ECLI:NL:RBDHA:2024:19484

Rechtbank Den Haag

Datum uitspraak
25 november 2024
Publicatiedatum
25 november 2024
Zaaknummer
NL24.39996
Instantie
Rechtbank Den Haag
Type
Uitspraak
Rechtsgebied
Bestuursrecht; Vreemdelingenrecht
Procedures
  • Voorlopige voorziening
Rechters
Vindplaatsen
  • Rechtspraak.nl
AI samenvatting door LexboostAutomatisch gegenereerd

Afwijzing verzoek voorlopige voorziening in asielzaak

Op 25 november 2024 heeft de Rechtbank Den Haag uitspraak gedaan in een zaak betreffende een verzoek om een voorlopige voorziening.

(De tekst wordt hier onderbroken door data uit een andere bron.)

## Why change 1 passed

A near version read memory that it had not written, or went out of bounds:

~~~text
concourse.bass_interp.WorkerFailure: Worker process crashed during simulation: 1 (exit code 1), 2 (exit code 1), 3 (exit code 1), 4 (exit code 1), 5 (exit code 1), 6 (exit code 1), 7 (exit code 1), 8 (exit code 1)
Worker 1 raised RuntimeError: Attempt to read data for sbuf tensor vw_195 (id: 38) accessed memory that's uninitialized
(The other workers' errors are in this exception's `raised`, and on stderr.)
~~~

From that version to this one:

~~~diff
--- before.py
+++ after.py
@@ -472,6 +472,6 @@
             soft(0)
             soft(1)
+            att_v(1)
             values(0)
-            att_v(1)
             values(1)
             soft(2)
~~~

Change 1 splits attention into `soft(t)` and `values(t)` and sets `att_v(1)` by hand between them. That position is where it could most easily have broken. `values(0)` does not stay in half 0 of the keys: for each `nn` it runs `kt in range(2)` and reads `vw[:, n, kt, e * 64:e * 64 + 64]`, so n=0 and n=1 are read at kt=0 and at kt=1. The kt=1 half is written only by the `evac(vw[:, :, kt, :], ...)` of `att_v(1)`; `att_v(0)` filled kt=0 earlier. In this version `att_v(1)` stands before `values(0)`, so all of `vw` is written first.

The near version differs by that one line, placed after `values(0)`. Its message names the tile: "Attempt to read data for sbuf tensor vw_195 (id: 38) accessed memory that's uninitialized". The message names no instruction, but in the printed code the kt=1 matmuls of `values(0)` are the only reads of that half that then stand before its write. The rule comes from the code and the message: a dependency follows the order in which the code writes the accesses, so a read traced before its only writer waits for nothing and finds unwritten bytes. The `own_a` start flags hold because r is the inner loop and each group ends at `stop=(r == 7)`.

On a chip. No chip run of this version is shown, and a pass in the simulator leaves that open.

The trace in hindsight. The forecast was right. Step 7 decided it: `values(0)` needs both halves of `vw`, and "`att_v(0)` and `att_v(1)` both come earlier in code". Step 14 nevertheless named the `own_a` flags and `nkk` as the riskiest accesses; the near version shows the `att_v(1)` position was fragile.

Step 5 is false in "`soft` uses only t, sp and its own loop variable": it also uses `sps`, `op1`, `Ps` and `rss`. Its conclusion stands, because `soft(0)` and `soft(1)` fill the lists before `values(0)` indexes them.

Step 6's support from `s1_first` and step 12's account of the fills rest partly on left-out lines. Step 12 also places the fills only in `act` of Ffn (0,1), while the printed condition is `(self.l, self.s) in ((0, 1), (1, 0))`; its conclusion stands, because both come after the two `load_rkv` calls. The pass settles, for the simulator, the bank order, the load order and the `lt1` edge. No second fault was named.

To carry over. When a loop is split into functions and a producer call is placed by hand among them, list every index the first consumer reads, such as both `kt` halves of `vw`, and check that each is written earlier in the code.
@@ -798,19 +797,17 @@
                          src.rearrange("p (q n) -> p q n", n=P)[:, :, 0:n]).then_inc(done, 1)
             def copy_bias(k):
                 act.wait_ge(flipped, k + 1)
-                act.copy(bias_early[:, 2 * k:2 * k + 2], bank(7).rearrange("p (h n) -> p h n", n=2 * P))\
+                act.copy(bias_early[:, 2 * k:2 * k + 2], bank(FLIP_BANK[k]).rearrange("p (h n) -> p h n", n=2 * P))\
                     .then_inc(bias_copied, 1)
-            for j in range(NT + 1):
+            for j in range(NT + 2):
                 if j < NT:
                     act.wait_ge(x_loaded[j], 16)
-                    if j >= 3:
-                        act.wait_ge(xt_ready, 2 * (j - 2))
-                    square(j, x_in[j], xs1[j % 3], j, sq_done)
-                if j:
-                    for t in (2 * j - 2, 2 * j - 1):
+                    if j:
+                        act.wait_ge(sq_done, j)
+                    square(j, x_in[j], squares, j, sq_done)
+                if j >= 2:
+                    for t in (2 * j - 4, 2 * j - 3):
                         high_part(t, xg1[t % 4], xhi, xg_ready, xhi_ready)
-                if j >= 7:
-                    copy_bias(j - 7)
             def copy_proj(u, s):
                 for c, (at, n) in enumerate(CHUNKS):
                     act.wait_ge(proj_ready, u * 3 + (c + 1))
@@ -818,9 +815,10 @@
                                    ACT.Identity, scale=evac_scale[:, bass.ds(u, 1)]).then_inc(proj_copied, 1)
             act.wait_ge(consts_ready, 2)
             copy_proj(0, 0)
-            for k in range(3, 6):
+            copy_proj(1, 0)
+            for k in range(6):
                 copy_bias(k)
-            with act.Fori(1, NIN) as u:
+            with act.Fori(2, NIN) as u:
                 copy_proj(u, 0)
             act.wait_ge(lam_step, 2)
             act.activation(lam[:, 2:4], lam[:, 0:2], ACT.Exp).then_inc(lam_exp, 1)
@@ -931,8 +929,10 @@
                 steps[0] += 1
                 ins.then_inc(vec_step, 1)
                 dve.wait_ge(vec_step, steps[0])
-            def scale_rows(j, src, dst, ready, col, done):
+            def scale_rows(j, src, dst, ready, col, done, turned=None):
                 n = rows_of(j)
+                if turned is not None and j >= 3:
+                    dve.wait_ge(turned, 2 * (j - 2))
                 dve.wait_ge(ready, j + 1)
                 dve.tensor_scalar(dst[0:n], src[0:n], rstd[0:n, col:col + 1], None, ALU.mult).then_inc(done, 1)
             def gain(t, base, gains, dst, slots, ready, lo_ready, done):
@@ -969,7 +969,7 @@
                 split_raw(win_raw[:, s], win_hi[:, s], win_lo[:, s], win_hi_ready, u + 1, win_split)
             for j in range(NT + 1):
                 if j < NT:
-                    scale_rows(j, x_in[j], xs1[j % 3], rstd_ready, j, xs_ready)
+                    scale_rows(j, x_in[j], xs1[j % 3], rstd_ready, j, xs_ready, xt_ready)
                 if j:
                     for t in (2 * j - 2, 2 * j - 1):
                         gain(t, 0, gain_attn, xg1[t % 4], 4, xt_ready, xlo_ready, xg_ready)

De verzoeker, met een V-nummer dat niet is vermeld, had eerder een aanvraag ingediend bij de Minister van Asiel en Migratie, welke op 8 oktober 2024 was afgewezen als kennelijk ongegrond. Hierop heeft de verzoeker beroep ingesteld tegen dit besluit en verzocht om een voorlopige voorziening. De voorzieningenrechter heeft het verzoek op 12 november 2024 behandeld, waarbij de verzoeker werd bijgestaan door zijn gemachtigde, mr. A.M. Veld, en de minister werd vertegenwoordigd door zijn gemachtigde, J.D. Alberda.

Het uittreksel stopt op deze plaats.